We pass from room to room: first, Me, Jesus and the Children, a monumental trompe l’oeil spray painting of Dan’s chest, a Jesus piece, and cartoon cherub psychopomps who crash the viewer into its solid plastic face; then, Whatever, a 5′ x 6′ scene extracted from Pinocchio, where an extinguished candle lights a room; two walls of Confetti, the Moments Like These Never Last series, as varied in aura as they are in approach and technique; four walls of indomitable Trash paintings; four more of his Miracle works, oil medium and raw pigment powder conjurations so boundless they literally escape their backings.

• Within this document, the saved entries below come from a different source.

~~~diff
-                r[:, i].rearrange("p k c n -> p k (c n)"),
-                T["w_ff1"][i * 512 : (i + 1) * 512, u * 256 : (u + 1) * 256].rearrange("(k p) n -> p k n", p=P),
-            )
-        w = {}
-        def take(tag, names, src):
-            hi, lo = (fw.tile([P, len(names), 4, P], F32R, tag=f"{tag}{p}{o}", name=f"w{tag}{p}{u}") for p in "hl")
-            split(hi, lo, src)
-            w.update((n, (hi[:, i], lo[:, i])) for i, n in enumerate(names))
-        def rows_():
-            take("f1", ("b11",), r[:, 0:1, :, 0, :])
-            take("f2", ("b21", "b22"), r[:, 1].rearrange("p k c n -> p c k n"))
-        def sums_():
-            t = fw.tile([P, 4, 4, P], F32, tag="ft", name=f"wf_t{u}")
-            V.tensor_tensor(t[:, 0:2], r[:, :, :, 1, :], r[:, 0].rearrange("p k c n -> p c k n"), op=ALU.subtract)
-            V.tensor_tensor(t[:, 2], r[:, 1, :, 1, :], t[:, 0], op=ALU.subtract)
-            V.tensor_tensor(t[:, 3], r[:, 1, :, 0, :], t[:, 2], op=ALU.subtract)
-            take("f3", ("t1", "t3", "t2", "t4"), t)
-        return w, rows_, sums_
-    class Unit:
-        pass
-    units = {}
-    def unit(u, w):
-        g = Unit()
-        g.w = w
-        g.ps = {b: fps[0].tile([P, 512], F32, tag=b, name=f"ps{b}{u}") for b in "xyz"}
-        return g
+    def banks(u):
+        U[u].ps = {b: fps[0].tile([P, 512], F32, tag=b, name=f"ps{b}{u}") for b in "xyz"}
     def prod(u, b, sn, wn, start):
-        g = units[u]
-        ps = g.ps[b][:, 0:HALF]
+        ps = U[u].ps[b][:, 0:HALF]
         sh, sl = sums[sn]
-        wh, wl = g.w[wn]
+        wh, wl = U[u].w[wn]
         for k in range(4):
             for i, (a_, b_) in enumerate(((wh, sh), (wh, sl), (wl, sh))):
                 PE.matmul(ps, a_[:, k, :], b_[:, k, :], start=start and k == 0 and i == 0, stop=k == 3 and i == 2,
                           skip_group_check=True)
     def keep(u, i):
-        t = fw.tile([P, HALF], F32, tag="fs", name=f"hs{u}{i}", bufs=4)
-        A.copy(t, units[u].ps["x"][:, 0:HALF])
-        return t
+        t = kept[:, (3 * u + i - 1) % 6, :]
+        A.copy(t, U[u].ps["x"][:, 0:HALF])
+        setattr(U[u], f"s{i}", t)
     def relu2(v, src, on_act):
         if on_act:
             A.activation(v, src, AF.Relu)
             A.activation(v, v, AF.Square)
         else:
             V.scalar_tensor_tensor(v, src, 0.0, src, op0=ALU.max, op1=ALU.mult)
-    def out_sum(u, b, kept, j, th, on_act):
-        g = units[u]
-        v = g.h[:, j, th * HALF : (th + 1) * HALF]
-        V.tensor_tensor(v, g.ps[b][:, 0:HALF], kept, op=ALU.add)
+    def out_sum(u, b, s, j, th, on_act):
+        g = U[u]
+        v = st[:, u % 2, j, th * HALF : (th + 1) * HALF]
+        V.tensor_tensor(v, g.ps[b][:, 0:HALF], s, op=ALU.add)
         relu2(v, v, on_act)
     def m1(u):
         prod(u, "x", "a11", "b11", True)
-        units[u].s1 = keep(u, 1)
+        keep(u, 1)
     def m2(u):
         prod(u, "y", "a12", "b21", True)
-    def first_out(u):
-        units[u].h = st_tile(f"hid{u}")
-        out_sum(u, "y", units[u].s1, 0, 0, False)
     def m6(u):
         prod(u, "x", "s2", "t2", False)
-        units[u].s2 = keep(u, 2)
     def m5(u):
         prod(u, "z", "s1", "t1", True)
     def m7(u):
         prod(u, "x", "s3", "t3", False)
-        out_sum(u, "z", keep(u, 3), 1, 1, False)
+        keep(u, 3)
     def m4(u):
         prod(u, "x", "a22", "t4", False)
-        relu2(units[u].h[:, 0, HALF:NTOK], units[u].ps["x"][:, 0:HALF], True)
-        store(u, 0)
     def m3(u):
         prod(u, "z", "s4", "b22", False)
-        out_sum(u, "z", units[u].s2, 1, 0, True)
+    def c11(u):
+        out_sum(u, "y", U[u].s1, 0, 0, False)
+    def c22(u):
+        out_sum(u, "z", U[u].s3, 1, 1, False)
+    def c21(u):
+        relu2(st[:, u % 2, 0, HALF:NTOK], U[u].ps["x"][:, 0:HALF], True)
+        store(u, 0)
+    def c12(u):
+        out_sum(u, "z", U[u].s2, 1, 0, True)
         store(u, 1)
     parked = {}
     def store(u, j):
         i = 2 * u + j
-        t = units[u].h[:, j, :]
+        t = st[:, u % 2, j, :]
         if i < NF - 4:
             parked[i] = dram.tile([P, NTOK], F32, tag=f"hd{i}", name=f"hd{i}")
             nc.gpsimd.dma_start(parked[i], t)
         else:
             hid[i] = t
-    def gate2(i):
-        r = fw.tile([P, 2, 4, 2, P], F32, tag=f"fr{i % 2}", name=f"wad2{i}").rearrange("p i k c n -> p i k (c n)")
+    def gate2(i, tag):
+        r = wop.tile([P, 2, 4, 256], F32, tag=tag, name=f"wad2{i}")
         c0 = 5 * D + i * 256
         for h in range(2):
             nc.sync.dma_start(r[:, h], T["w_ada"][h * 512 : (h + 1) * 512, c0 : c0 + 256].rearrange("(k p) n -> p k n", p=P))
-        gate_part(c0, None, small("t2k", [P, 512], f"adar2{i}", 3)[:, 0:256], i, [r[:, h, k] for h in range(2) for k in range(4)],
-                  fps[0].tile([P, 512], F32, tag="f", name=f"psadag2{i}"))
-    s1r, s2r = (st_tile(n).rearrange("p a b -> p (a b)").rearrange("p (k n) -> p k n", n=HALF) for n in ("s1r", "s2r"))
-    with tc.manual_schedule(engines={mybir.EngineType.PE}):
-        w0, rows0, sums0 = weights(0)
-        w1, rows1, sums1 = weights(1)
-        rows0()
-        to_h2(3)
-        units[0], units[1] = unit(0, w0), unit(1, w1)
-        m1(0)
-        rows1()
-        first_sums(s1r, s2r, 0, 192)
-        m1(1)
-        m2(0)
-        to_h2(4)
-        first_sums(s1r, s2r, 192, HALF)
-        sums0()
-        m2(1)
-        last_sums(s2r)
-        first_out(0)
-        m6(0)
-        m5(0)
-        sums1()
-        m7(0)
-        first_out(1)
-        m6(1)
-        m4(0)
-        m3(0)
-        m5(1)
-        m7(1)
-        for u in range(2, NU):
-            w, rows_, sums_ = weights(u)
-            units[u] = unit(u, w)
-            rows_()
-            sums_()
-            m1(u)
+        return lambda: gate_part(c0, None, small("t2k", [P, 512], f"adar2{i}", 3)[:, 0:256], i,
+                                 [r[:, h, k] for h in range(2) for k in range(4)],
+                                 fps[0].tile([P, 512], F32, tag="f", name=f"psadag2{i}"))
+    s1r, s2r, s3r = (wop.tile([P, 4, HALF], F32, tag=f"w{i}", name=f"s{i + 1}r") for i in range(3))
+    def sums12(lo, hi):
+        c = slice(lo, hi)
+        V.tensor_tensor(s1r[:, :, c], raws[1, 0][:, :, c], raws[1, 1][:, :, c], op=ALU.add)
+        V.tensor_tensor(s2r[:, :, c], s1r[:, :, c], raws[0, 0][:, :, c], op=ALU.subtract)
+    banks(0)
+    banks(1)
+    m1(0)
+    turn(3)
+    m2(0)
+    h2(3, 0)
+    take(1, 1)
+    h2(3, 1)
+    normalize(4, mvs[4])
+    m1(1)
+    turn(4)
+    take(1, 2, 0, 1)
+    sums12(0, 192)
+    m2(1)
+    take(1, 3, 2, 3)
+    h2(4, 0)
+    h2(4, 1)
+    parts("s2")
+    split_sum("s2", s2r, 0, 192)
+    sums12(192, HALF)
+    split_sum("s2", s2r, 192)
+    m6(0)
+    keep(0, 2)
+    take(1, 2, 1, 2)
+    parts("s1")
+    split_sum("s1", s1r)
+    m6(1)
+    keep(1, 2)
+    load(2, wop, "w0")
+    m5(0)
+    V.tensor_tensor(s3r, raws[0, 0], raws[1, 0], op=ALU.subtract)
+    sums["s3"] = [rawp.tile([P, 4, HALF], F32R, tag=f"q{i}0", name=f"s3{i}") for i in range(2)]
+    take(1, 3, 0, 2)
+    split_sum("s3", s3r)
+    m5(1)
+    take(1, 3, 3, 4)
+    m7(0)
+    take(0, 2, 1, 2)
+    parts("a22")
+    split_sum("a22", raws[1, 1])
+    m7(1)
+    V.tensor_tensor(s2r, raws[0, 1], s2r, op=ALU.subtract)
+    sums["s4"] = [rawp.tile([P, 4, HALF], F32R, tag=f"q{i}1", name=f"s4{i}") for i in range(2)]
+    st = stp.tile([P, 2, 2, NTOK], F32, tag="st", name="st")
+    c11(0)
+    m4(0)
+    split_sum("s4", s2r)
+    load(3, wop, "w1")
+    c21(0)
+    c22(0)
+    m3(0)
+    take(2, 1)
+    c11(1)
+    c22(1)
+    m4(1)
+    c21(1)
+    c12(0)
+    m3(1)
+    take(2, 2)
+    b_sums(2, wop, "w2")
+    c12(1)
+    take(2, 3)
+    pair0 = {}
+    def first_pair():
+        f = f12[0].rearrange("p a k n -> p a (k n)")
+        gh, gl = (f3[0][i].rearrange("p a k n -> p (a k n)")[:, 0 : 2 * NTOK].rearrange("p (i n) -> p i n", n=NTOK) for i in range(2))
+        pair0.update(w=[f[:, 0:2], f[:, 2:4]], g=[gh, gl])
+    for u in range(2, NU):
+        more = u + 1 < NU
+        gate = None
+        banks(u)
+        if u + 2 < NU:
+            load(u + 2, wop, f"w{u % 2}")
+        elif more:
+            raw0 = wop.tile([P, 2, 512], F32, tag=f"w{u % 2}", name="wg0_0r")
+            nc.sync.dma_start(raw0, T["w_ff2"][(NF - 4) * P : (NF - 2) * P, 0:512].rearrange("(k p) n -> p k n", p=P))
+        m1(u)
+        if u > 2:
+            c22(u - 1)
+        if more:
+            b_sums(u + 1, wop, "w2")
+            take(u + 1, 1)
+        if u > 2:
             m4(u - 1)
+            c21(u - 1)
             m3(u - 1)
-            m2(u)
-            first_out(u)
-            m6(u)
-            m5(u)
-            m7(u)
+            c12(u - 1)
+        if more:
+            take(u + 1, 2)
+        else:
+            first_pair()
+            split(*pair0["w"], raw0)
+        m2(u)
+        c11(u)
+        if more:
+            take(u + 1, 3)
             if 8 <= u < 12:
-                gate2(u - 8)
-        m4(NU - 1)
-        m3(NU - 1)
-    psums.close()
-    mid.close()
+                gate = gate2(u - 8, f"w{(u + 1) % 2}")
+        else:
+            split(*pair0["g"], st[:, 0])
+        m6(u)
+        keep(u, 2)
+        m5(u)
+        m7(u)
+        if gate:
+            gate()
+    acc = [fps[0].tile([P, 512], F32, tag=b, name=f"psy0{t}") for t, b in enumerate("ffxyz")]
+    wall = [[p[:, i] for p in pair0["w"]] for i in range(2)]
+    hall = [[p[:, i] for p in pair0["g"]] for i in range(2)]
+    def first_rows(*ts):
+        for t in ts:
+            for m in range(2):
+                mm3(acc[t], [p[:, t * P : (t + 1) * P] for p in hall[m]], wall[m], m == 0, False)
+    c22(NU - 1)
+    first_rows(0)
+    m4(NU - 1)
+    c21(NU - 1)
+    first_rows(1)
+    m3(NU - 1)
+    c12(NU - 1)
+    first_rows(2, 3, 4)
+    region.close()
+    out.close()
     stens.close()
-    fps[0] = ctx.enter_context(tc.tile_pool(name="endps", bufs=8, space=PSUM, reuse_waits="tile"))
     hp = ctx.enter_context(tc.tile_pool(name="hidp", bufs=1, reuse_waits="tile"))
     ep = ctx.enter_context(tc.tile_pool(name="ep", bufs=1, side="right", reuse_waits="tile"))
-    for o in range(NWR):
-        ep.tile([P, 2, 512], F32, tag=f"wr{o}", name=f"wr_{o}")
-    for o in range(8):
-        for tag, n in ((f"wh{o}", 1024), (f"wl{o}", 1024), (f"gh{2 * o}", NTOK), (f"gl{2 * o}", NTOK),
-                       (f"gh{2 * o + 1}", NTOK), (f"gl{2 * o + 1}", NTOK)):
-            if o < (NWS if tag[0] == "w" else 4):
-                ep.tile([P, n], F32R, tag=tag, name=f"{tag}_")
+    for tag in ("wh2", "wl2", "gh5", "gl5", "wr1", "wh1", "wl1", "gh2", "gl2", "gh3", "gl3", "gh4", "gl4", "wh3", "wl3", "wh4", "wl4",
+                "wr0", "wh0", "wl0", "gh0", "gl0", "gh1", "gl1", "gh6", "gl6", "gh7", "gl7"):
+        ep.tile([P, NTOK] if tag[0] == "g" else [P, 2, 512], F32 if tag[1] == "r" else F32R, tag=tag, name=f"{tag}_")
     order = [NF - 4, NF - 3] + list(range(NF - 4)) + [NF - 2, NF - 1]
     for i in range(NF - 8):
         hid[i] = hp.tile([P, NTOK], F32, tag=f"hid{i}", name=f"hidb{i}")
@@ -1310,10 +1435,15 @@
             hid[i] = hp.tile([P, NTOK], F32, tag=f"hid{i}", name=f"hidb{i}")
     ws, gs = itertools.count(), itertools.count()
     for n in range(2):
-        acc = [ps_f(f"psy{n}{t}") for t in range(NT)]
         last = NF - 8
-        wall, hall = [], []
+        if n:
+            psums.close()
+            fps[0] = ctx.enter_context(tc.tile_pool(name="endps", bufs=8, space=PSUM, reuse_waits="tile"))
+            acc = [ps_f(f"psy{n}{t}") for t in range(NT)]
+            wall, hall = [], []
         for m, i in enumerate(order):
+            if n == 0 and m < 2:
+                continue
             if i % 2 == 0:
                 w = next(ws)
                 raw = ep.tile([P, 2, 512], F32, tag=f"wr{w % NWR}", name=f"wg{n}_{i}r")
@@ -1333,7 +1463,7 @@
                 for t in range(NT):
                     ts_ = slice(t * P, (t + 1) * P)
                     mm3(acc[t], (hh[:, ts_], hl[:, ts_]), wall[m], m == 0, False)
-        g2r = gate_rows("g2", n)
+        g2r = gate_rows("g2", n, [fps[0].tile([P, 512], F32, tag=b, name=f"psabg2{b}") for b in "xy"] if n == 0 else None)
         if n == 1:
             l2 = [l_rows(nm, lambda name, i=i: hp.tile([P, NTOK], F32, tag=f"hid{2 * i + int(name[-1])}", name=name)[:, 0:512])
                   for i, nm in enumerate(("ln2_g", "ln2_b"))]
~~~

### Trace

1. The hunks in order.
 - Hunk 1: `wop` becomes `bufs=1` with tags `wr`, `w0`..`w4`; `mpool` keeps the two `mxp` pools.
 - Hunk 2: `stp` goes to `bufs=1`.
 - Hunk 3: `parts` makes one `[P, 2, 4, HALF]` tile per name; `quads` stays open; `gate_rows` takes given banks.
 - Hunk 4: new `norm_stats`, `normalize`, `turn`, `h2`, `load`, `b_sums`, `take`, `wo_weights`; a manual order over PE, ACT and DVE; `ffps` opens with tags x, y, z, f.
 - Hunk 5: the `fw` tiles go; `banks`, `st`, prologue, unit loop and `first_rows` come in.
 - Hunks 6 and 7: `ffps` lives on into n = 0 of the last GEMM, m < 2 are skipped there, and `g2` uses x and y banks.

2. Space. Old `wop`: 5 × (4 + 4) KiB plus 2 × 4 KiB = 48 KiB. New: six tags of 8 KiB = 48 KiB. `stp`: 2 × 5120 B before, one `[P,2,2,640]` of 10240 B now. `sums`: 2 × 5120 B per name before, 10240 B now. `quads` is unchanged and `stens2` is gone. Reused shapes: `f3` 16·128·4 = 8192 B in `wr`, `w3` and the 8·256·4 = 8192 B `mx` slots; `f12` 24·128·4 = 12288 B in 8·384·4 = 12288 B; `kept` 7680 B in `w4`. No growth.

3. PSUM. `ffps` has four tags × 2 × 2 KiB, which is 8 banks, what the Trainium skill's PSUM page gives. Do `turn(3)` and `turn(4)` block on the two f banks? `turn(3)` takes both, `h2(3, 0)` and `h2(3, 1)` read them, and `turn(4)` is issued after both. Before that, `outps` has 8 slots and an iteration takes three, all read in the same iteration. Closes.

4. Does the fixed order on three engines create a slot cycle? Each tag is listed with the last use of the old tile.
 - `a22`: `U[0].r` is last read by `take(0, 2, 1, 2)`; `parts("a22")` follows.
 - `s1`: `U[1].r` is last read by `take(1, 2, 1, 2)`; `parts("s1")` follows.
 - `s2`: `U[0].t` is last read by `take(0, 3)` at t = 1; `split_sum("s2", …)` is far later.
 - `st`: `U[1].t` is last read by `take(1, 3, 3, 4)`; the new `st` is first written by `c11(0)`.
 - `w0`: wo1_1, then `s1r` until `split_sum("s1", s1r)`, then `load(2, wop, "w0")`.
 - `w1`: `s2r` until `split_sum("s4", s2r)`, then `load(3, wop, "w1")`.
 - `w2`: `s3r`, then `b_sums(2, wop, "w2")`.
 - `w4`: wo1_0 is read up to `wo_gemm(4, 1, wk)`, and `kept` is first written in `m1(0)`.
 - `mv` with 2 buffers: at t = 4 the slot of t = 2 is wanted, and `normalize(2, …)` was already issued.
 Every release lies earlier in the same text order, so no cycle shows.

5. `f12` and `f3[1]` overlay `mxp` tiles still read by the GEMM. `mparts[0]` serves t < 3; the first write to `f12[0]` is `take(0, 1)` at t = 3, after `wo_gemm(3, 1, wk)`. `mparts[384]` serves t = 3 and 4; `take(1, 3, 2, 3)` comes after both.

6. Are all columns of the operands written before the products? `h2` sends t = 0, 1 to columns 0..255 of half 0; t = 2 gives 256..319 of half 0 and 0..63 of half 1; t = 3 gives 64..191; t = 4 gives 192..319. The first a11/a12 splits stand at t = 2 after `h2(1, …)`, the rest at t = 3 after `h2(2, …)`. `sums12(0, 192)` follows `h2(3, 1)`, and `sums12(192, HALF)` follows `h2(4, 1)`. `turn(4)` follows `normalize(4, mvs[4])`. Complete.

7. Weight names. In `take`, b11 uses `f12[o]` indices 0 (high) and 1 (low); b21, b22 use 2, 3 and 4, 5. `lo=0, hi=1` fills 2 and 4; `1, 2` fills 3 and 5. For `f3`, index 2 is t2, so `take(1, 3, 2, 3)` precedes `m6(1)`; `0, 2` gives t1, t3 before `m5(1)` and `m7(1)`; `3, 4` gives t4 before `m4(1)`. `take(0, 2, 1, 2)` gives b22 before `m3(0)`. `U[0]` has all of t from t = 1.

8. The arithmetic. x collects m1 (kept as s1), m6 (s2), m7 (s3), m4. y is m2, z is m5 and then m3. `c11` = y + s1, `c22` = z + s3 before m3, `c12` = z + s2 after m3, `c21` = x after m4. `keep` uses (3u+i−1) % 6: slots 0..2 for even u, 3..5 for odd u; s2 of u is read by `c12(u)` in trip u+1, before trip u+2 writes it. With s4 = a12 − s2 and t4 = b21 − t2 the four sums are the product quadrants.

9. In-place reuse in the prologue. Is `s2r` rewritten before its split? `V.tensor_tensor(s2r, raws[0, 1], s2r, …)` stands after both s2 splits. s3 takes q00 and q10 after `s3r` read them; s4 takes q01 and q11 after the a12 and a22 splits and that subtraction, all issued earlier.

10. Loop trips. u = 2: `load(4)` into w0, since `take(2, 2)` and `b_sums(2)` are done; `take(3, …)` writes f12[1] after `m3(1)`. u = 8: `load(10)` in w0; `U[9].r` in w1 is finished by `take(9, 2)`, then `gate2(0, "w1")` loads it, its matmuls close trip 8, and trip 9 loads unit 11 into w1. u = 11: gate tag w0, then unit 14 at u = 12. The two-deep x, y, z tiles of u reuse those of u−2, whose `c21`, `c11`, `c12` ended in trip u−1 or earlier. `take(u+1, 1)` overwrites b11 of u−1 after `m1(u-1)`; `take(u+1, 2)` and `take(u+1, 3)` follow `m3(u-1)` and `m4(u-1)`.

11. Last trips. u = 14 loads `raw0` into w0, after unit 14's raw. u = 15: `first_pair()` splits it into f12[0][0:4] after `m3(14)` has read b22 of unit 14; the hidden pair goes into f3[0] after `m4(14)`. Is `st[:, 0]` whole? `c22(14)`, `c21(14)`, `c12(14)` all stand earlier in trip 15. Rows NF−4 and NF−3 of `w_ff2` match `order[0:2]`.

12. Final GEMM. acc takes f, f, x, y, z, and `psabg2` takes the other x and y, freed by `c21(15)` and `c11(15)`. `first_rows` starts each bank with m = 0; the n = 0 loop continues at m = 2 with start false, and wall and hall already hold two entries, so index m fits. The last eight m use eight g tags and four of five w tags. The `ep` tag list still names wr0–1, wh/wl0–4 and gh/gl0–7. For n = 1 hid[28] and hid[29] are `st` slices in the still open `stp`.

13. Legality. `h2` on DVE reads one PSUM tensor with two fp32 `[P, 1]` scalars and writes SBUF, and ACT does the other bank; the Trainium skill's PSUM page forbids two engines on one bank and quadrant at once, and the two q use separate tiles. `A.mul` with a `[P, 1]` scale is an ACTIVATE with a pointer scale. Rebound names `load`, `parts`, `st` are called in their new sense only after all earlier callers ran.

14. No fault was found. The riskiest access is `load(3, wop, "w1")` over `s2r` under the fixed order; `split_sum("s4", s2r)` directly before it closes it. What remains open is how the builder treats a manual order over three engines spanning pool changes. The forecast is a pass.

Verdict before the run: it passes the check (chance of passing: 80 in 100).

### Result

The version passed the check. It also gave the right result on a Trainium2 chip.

Though a narrative seems to follow, it is perhaps the show’s only red herring. The largest work, a Confetti piece, is his most recent, though the series began in 2009. But in its perfect snapshot of commotion, its nowness shows. “It truly is just a series of marks, and in that is so much,” he divines. “It’s an endless, infinite series of feelings. […] This is the newest work in the show, and I wasn’t even thinking about this, but I’m always trying to capture a moment, and all of a sudden the moment doesn’t matter—it turns into something that has nothing to do with time.” It’s a painting so big it has earned a museum, and not the other way around (as institutions might have you think). It is the Big Bang, the Allegory of Divine Providence, Jasper Johns’ White Flag, and what Herzog calls “ecstatic truth,” all at once.
Yet, whether explosively arbitrary or candle-precise, painted by one hand or by a dedicated multitude of assistants’, Colen says no work is free of his ego—but I believe what he means is his heart. “I have to believe in all these things 100% for them to exist,” he says. “I have to think that they have unknown potential, and if I don’t feel like that, they shut down.” This is the crux of his practice: a conviction for which he is all too often accused of contrarianism, overconfidence, and being contrived. “The one thing nobody else can do for me is give me faith,” he dismisses. In a world of suggestions and superpositions, this obviously makes him a target. But he believes, and that’s enough for me to believe, too.
So I show up at the opening of Oil Painting in as close as I can get to a Dan Colen jersey: a clear head, a purpose, a pretty girl, and a flannel. This, I think, is enough.